In the entries below, which lines run from the one containing "- Constants: STATS_AT" to the one containing "46 for g=15."? Copy exactly those lines, ends included, and no others.

Data for this task START

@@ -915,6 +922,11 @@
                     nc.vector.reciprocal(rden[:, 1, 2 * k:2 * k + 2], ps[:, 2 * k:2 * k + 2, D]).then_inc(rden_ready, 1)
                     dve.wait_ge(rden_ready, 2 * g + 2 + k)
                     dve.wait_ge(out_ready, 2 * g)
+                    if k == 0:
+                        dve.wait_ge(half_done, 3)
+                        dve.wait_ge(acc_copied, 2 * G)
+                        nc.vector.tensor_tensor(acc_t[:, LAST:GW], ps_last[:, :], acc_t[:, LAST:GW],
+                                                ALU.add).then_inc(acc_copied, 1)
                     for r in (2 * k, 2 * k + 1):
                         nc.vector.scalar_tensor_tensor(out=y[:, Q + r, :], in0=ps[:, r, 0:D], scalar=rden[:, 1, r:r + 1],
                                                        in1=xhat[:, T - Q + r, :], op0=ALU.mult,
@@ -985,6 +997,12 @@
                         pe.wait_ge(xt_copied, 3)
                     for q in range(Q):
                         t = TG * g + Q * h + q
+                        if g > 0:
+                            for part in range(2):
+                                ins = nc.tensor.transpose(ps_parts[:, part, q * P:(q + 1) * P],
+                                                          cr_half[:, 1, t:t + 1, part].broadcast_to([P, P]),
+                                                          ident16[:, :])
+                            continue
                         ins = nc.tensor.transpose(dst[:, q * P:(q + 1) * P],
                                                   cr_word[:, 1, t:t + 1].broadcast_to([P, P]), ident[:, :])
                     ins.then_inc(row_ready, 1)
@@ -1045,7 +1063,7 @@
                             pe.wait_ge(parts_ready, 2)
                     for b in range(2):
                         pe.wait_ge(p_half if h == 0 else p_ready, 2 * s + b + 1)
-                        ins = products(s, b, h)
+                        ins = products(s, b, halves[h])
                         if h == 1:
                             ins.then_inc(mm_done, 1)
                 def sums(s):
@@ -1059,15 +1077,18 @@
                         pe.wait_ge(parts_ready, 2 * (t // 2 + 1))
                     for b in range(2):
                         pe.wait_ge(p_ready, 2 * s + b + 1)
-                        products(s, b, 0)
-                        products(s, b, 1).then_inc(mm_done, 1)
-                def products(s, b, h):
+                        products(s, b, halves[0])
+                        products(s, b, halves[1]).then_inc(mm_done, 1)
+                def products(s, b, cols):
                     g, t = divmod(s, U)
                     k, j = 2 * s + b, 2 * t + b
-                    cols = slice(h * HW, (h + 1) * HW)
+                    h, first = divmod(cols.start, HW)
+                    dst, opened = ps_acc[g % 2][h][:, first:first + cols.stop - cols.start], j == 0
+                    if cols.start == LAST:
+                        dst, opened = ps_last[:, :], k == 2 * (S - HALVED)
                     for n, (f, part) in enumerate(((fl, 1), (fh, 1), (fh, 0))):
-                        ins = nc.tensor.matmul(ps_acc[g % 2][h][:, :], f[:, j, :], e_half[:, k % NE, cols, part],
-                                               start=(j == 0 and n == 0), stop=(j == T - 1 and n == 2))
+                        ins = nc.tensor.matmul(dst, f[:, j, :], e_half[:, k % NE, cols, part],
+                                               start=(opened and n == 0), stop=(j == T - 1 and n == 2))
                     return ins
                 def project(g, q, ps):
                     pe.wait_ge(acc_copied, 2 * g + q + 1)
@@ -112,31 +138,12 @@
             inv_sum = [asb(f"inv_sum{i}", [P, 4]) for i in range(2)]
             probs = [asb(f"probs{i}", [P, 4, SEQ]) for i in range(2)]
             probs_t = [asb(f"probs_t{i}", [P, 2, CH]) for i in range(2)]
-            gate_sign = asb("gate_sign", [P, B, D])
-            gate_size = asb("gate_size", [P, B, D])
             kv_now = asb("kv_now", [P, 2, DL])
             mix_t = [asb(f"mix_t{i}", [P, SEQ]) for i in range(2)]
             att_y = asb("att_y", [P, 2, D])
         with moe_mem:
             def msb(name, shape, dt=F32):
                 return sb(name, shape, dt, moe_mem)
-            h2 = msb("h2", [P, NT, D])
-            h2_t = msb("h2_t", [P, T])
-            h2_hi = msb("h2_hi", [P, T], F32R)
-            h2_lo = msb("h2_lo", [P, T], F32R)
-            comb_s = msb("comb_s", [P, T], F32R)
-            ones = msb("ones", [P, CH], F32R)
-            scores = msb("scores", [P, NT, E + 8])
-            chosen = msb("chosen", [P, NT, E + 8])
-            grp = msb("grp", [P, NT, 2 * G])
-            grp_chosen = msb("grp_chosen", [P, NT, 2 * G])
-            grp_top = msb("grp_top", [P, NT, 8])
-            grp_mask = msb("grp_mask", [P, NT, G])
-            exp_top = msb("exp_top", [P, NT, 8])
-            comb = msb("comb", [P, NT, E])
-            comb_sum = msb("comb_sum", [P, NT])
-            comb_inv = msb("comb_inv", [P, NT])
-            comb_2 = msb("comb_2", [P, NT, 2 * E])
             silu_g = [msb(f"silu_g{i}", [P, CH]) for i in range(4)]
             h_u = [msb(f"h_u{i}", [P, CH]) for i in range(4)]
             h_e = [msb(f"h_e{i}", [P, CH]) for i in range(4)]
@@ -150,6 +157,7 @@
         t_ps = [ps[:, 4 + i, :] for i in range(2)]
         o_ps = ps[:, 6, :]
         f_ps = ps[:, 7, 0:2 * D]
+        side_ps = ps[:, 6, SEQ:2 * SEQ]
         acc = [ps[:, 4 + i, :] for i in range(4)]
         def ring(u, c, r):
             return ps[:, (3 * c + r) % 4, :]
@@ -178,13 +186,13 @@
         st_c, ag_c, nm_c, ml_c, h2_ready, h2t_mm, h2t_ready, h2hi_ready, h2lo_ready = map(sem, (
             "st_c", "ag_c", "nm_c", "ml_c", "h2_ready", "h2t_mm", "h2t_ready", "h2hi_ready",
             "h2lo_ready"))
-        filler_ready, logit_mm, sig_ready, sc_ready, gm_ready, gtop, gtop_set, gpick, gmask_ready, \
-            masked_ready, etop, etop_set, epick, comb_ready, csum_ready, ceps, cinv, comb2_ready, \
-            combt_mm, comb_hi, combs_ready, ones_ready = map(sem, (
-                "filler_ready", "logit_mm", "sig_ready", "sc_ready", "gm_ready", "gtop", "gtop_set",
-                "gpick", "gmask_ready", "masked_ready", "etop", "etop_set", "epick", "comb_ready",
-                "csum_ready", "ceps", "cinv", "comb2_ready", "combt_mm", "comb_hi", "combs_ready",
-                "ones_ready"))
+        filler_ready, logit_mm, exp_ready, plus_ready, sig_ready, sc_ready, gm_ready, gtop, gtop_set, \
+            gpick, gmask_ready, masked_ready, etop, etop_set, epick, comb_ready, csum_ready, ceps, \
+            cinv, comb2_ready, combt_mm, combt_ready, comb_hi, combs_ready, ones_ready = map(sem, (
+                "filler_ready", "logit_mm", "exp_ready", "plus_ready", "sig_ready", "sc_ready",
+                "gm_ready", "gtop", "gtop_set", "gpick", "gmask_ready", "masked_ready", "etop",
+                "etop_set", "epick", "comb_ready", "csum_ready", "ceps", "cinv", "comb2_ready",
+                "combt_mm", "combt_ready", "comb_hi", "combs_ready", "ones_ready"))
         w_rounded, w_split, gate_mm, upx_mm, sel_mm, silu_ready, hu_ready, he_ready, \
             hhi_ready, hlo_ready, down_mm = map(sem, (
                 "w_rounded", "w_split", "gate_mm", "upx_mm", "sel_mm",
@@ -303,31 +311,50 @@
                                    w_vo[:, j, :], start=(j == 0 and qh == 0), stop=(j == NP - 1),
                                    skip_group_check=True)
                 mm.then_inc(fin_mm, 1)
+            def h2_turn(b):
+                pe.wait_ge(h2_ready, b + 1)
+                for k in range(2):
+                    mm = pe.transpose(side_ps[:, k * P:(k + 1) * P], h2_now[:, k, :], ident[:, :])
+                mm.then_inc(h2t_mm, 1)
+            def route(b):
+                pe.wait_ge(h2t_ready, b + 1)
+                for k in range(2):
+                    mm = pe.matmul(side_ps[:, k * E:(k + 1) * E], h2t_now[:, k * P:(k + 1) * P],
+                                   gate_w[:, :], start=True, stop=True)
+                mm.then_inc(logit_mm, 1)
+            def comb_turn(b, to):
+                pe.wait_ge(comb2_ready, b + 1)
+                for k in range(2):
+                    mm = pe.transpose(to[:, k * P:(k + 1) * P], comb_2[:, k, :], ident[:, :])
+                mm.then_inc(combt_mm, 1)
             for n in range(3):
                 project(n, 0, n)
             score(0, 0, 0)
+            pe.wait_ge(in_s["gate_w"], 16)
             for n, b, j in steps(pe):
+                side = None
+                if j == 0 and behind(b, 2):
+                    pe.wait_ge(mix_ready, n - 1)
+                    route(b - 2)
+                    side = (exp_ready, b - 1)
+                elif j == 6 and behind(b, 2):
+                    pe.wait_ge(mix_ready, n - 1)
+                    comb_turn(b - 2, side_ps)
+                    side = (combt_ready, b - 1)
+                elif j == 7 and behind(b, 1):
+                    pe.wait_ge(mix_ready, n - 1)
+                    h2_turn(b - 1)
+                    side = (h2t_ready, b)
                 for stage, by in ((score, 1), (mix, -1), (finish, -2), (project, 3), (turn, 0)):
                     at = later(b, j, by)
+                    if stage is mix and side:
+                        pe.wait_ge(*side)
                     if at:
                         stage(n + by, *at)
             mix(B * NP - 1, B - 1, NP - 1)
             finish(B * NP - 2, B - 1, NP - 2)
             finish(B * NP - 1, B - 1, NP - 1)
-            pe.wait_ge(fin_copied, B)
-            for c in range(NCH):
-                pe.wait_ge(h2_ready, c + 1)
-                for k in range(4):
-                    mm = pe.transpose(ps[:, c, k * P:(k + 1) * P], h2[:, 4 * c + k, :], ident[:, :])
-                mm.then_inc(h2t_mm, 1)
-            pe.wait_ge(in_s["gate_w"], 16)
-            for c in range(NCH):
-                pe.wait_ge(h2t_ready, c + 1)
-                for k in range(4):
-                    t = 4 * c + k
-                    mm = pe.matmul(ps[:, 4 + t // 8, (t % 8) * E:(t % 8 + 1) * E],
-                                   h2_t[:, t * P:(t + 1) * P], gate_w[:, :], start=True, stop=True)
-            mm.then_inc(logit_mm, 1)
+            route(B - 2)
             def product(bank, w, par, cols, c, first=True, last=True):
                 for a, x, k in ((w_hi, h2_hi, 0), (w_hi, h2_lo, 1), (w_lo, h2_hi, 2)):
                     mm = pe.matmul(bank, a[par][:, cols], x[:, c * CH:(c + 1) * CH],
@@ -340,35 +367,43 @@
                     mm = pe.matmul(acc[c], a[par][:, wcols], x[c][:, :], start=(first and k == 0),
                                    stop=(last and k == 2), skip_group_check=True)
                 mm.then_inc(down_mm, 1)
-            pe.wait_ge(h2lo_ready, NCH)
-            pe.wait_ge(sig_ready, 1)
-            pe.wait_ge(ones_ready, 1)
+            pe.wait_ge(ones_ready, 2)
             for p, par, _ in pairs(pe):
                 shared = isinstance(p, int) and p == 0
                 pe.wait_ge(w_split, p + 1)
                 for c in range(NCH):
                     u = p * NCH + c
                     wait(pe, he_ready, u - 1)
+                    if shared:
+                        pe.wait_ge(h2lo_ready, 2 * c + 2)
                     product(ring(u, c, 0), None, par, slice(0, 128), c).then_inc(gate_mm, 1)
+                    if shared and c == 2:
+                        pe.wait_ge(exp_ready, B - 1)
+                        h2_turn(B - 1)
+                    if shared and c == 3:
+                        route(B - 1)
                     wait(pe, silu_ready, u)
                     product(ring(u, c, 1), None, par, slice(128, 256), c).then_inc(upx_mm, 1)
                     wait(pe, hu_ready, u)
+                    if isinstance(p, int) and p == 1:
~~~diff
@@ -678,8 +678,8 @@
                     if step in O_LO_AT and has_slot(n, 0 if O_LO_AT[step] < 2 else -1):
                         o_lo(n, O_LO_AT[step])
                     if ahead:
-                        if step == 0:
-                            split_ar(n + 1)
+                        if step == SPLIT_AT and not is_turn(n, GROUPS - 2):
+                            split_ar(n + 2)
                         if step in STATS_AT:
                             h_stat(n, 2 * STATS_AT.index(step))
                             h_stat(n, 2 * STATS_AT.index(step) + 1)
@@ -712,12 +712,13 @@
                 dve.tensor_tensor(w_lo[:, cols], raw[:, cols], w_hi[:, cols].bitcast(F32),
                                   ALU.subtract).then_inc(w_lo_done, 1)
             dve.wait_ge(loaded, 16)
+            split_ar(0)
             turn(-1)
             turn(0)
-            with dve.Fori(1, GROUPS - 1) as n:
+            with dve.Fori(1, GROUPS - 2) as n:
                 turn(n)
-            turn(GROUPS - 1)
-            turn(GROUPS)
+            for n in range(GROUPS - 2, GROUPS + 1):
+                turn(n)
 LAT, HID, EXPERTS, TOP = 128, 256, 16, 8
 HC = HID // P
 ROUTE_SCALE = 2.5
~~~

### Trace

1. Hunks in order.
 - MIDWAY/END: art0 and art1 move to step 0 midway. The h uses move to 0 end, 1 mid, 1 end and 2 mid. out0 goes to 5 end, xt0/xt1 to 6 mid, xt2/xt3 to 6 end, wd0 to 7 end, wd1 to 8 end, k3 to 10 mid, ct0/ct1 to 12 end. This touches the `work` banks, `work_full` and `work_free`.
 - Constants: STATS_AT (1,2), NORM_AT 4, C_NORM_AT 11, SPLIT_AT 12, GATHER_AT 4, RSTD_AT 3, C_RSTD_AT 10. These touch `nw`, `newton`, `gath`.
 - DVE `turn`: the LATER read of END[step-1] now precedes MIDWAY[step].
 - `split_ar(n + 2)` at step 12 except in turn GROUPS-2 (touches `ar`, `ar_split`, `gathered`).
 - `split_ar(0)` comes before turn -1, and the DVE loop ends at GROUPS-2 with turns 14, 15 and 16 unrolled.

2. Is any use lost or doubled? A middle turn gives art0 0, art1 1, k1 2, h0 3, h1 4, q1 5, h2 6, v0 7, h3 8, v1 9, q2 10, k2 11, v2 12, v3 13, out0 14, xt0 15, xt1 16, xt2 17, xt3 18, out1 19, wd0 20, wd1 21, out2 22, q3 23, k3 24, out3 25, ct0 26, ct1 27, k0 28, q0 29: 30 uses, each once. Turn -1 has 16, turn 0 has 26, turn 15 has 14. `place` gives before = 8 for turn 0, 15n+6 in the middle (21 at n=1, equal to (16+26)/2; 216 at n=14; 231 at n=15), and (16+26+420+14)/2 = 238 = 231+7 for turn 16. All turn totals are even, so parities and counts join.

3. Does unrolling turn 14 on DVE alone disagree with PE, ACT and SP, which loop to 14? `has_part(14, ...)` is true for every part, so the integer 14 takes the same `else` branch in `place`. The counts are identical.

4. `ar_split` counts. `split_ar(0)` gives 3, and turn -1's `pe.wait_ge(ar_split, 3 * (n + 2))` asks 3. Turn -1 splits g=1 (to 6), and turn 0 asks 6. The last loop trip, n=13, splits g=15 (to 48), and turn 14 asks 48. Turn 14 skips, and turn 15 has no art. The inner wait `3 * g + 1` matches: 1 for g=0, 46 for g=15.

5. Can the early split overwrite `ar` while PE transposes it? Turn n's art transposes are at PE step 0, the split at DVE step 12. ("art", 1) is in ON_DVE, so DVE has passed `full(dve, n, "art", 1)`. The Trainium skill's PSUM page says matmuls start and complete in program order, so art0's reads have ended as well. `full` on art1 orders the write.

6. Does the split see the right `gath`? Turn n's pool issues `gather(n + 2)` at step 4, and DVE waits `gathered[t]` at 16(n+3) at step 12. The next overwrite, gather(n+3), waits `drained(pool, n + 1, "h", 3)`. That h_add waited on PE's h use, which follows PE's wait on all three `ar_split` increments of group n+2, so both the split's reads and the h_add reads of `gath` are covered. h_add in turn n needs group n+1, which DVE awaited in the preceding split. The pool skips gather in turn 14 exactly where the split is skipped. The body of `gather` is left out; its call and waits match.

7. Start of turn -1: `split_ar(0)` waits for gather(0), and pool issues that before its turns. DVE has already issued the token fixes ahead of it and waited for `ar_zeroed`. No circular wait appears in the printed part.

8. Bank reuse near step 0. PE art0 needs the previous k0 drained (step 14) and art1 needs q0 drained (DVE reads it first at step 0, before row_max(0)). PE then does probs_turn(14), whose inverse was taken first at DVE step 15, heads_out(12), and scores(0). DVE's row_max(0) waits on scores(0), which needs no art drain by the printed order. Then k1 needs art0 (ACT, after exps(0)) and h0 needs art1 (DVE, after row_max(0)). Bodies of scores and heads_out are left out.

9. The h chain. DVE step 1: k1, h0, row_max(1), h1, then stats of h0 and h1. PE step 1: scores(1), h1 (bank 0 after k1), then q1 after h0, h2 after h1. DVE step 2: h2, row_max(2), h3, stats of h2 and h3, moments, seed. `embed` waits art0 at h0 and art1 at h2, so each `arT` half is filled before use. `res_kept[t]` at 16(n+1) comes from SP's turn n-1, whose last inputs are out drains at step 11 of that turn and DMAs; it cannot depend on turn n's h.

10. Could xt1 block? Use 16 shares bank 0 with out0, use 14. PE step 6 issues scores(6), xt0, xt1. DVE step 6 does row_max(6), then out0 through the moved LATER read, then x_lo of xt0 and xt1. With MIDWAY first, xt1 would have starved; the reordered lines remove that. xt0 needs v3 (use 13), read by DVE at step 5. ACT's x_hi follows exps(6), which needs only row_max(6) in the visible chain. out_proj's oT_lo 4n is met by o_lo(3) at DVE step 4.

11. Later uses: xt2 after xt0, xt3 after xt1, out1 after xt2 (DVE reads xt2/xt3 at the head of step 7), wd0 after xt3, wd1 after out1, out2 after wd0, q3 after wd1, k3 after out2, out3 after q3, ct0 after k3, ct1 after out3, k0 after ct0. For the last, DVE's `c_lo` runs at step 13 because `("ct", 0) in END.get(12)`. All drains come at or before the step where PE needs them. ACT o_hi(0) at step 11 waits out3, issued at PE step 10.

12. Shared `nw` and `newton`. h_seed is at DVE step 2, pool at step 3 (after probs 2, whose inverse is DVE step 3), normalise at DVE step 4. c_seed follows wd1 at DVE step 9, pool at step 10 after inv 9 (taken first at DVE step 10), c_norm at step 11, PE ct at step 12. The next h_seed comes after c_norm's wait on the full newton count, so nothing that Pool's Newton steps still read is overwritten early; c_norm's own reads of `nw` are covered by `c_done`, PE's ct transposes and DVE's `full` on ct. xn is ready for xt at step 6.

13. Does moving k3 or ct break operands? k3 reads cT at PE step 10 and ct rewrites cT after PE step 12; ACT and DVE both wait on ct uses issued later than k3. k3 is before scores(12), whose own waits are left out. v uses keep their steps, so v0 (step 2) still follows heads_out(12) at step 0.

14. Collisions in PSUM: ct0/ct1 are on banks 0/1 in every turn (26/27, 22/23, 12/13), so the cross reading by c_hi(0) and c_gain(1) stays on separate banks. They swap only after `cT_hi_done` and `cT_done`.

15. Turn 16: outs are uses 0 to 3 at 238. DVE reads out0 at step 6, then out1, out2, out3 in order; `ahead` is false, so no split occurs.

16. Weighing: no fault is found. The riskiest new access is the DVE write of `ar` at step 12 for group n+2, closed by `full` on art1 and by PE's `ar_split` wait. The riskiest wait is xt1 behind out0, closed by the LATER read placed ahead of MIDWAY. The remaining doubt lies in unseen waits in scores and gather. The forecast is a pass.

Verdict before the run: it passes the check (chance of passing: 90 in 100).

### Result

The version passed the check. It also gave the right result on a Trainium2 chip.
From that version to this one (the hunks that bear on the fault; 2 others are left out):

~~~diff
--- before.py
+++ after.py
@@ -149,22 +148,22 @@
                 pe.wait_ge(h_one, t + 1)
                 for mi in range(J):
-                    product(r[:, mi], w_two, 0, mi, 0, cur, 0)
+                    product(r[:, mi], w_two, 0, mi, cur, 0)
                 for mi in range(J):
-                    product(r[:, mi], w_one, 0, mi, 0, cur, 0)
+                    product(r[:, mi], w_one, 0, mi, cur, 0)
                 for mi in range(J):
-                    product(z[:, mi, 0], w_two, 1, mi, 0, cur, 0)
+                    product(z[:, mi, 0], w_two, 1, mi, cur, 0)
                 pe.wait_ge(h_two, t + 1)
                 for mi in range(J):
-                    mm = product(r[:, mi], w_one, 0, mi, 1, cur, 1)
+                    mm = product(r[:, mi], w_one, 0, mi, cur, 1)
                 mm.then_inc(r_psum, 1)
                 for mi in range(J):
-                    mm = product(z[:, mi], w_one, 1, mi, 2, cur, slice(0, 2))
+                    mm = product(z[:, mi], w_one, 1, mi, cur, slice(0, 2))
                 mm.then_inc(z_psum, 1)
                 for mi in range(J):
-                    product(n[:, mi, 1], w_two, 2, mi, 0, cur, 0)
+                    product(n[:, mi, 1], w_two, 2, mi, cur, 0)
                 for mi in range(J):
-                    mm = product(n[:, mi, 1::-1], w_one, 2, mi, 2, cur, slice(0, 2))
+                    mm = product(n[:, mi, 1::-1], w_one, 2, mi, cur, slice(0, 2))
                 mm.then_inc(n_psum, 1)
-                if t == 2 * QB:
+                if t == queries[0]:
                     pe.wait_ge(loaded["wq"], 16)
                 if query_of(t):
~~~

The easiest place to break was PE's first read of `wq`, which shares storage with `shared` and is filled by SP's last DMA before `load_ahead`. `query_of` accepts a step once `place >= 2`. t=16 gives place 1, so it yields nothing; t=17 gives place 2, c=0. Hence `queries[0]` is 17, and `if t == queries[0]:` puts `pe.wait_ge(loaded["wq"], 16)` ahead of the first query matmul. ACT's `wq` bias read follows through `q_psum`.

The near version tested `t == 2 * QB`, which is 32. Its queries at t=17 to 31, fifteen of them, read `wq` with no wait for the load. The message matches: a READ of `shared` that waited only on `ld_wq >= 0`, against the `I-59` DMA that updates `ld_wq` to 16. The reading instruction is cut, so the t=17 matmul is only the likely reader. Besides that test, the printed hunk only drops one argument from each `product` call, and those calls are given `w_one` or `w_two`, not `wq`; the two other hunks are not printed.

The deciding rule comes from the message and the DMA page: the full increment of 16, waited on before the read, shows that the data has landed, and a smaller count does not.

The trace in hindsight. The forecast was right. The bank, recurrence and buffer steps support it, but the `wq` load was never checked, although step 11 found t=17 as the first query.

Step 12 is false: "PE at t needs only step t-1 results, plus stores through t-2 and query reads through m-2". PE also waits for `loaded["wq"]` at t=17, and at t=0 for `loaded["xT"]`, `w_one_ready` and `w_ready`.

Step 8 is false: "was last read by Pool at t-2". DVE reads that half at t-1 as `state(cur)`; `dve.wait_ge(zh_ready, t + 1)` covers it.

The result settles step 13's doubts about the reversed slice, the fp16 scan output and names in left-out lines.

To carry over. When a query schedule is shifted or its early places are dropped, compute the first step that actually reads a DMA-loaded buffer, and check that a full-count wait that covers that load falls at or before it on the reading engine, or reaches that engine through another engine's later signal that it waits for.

Data for this task END

Response area
 - Constants: STATS_AT (1,2), NORM_AT 4, C_NORM_AT 11, SPLIT_AT 12, GATHER_AT 4, RSTD_AT 3, C_RSTD_AT 10. These touch `nw`, `newton`, `gath`.
 - DVE `turn`: the LATER read of END[step-1] now precedes MIDWAY[step].
 - `split_ar(n + 2)` at step 12 except in turn GROUPS-2 (touches `ar`, `ar_split`, `gathered`).
 - `split_ar(0)` comes before turn -1, and the DVE loop ends at GROUPS-2 with turns 14, 15 and 16 unrolled.

2. Is any use lost or doubled? A middle turn gives art0 0, art1 1, k1 2, h0 3, h1 4, q1 5, h2 6, v0 7, h3 8, v1 9, q2 10, k2 11, v2 12, v3 13, out0 14, xt0 15, xt1 16, xt2 17, xt3 18, out1 19, wd0 20, wd1 21, out2 22, q3 23, k3 24, out3 25, ct0 26, ct1 27, k0 28, q0 29: 30 uses, each once. Turn -1 has 16, turn 0 has 26, turn 15 has 14. `place` gives before = 8 for turn 0, 15n+6 in the middle (21 at n=1, equal to (16+26)/2; 216 at n=14; 231 at n=15), and (16+26+420+14)/2 = 238 = 231+7 for turn 16. All turn totals are even, so parities and counts join.

3. Does unrolling turn 14 on DVE alone disagree with PE, ACT and SP, which loop to 14? `has_part(14, ...)` is true for every part, so the integer 14 takes the same `else` branch in `place`. The counts are identical.

4. `ar_split` counts. `split_ar(0)` gives 3, and turn -1's `pe.wait_ge(ar_split, 3 * (n + 2))` asks 3. Turn -1 splits g=1 (to 6), and turn 0 asks 6. The last loop trip, n=13, splits g=15 (to 48), and turn 14 asks 48. Turn 14 skips, and turn 15 has no art. The inner wait `3 * g + 1` matches: 1 for g=0, 46 for g=15.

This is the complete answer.